▸ The problem
Return the count of lines in the following records that include "terms", and nothing more.
· · · · · · ·
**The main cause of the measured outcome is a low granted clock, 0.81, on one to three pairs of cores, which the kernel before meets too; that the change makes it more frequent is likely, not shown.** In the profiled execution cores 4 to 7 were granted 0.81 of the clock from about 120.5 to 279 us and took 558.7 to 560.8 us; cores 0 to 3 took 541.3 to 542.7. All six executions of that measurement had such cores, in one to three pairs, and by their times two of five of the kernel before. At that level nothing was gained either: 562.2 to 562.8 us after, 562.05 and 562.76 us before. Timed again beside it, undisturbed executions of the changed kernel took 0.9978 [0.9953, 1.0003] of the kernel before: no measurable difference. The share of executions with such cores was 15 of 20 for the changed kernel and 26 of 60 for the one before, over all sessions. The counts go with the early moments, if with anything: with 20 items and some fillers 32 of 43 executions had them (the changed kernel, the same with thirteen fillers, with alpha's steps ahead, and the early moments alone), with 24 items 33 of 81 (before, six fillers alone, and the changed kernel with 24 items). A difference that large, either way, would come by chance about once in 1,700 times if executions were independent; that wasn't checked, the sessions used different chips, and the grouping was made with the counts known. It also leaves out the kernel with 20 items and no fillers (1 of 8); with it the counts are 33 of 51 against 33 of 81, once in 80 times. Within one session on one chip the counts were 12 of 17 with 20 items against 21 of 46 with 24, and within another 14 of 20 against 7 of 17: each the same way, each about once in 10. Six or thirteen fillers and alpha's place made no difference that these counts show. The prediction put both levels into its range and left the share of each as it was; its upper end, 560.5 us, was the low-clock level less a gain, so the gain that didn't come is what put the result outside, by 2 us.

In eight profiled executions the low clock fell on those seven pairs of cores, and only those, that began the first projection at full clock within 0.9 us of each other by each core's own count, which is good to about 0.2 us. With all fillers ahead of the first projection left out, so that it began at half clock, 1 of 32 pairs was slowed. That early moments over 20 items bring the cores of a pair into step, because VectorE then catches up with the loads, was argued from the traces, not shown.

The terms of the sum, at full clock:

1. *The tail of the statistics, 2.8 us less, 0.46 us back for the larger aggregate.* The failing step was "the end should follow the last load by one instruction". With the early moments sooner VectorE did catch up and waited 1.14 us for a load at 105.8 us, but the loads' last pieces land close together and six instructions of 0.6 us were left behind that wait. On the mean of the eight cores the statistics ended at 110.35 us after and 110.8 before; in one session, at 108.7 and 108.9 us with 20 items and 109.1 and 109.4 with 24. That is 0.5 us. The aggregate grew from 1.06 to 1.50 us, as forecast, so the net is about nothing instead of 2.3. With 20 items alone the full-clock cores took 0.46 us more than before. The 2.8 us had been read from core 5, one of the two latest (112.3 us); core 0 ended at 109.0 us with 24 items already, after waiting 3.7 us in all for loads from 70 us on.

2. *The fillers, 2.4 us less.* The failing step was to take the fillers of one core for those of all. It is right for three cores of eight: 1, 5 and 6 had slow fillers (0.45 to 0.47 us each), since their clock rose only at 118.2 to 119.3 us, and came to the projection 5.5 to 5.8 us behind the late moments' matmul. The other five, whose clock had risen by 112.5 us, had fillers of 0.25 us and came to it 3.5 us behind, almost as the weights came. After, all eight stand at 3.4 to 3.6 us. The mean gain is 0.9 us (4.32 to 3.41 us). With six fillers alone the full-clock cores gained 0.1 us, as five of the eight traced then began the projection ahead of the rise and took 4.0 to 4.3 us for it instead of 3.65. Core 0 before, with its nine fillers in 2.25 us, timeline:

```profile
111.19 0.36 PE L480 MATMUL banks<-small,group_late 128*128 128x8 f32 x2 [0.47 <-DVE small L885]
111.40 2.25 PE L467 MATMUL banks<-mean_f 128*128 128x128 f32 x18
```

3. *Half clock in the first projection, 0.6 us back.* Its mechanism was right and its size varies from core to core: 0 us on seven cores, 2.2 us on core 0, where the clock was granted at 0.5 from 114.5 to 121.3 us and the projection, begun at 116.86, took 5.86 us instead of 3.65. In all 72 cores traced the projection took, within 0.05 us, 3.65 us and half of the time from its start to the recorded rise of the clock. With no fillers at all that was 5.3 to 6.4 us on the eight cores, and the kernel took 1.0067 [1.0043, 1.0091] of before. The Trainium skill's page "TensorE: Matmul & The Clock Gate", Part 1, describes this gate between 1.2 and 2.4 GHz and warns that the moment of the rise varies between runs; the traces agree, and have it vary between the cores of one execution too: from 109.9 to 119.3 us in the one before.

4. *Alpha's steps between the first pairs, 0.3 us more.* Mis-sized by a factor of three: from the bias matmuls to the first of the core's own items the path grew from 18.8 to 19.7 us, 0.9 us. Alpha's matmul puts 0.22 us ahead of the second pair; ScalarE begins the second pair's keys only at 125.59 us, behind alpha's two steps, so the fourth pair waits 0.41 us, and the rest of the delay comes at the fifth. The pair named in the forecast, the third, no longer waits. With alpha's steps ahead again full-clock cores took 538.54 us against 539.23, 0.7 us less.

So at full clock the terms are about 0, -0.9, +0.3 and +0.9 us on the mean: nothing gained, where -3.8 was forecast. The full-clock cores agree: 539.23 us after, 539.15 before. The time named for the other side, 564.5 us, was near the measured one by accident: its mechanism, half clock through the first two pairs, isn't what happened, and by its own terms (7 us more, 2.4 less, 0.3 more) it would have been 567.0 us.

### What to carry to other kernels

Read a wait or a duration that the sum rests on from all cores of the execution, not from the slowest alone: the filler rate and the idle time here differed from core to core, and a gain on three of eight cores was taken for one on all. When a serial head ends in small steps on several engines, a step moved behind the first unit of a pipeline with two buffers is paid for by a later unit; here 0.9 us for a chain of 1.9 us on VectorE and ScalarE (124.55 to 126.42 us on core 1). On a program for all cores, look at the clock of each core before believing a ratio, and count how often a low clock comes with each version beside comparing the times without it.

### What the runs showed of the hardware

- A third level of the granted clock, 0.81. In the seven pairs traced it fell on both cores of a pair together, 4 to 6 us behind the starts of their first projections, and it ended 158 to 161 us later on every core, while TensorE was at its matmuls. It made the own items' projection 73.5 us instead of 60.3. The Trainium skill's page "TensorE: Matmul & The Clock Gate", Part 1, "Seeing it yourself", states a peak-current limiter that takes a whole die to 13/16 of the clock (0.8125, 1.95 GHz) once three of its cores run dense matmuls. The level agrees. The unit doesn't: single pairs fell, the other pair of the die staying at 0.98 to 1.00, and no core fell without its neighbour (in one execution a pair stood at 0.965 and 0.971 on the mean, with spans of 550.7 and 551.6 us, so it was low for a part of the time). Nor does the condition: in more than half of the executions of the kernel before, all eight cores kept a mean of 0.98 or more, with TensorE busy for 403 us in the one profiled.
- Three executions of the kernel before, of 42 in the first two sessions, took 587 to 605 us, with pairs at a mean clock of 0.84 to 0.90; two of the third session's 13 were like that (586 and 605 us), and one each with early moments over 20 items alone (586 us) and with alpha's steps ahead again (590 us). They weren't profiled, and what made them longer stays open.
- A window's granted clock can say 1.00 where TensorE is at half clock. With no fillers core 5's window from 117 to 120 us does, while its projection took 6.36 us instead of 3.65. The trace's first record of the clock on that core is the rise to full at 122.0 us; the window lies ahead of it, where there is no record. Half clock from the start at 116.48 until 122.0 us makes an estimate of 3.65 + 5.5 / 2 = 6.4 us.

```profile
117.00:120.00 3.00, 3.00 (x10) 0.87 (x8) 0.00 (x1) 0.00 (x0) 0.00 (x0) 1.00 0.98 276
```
· · · · · · ·
▸ Result
2